PROBLEM TO WORK ON: Lines with the word "beth" are the ones wanted. Copy each of them from the entries below.

SUPPLIED DATA:

*****

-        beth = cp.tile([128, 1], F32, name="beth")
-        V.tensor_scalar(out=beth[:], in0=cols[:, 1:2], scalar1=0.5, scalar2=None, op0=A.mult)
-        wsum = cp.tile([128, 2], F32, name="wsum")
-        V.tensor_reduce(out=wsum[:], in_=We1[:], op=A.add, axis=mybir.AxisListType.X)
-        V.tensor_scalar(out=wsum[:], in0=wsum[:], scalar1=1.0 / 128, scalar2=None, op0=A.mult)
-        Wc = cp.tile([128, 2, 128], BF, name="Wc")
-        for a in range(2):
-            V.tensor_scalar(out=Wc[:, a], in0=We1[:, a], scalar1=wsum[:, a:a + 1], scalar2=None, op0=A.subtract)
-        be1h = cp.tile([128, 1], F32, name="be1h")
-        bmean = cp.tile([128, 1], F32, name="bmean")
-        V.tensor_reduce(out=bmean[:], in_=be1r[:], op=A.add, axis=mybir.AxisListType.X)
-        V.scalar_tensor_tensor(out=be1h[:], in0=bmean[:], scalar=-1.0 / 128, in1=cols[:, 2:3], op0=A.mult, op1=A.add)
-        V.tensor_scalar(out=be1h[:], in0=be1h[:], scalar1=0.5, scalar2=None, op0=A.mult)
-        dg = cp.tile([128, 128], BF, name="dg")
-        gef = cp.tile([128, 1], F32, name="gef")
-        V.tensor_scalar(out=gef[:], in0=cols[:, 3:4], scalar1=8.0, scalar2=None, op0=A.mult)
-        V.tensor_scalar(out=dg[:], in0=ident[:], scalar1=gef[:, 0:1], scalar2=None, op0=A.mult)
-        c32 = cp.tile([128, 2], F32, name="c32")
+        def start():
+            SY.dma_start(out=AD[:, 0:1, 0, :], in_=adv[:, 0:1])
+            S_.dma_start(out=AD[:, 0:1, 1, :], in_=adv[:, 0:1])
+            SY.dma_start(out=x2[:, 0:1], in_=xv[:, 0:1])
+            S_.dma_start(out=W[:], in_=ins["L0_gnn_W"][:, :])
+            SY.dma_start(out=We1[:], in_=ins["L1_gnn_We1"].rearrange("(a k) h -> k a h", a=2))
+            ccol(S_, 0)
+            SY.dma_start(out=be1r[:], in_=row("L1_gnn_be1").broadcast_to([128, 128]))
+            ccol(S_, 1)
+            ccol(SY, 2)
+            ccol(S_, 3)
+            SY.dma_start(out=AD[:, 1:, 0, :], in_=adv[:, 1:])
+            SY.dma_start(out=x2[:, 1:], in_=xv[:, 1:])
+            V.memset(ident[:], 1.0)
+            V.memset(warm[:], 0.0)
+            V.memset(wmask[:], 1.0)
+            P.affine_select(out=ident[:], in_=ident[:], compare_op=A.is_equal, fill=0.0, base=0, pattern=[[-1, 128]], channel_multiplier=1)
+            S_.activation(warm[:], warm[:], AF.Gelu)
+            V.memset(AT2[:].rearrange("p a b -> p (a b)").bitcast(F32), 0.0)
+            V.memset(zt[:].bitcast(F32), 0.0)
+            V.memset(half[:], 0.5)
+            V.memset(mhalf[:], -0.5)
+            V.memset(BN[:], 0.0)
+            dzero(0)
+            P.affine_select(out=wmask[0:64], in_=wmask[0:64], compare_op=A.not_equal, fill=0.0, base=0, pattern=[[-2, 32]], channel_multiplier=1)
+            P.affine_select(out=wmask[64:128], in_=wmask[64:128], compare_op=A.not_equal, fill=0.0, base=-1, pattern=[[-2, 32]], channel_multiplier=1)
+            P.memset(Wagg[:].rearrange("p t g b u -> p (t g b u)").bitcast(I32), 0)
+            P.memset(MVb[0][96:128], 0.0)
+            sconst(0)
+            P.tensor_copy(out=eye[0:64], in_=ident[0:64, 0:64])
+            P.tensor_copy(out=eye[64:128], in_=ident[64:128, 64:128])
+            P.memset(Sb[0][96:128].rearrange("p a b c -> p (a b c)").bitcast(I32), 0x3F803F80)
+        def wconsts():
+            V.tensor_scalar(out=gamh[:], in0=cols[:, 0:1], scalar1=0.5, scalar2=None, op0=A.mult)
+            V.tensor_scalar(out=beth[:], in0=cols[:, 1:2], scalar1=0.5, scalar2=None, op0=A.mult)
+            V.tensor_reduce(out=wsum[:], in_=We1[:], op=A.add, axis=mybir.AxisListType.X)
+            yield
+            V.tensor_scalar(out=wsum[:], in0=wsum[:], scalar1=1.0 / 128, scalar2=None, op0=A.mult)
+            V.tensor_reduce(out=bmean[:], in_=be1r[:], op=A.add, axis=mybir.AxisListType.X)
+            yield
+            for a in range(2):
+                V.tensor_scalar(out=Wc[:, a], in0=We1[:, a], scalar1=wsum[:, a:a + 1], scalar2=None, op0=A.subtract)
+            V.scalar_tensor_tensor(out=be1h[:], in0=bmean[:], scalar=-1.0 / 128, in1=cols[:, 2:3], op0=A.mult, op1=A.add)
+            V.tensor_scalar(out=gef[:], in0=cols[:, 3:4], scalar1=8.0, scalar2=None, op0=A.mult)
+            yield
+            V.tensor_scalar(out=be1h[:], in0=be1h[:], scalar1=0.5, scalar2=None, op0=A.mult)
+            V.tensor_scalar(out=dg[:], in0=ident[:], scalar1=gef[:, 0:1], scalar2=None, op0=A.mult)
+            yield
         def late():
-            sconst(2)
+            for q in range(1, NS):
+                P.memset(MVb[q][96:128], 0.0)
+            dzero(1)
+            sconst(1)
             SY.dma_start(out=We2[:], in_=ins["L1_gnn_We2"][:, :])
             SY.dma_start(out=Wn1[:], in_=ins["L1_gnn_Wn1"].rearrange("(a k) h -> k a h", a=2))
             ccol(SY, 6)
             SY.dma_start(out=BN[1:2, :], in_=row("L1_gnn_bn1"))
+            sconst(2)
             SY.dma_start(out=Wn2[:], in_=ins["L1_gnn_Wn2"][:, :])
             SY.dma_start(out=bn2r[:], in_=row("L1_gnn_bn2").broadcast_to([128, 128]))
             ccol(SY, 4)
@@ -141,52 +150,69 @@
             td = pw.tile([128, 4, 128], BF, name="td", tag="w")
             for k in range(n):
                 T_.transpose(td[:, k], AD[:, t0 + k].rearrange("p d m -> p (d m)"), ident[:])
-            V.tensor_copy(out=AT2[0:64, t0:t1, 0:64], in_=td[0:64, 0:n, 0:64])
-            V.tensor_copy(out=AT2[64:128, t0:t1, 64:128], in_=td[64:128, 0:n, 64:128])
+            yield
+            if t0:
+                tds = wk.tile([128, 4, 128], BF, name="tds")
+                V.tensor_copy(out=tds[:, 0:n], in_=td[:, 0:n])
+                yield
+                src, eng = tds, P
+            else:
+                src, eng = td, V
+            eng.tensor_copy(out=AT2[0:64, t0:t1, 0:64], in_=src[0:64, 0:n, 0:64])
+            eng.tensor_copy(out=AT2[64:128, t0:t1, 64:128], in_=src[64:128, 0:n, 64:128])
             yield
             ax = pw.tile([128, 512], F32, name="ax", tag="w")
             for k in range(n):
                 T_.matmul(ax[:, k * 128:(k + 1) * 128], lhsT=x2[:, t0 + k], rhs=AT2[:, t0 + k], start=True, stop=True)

*****

SOLVED PROBLEM:
-        beth = cp.tile([128, 1], F32, name="beth")
-        V.tensor_scalar(out=beth[:], in0=cols[:, 1:2], scalar1=0.5, scalar2=None, op0=A.mult)
+            V.tensor_scalar(out=beth[:], in0=cols[:, 1:2], scalar1=0.5, scalar2=None, op0=A.mult)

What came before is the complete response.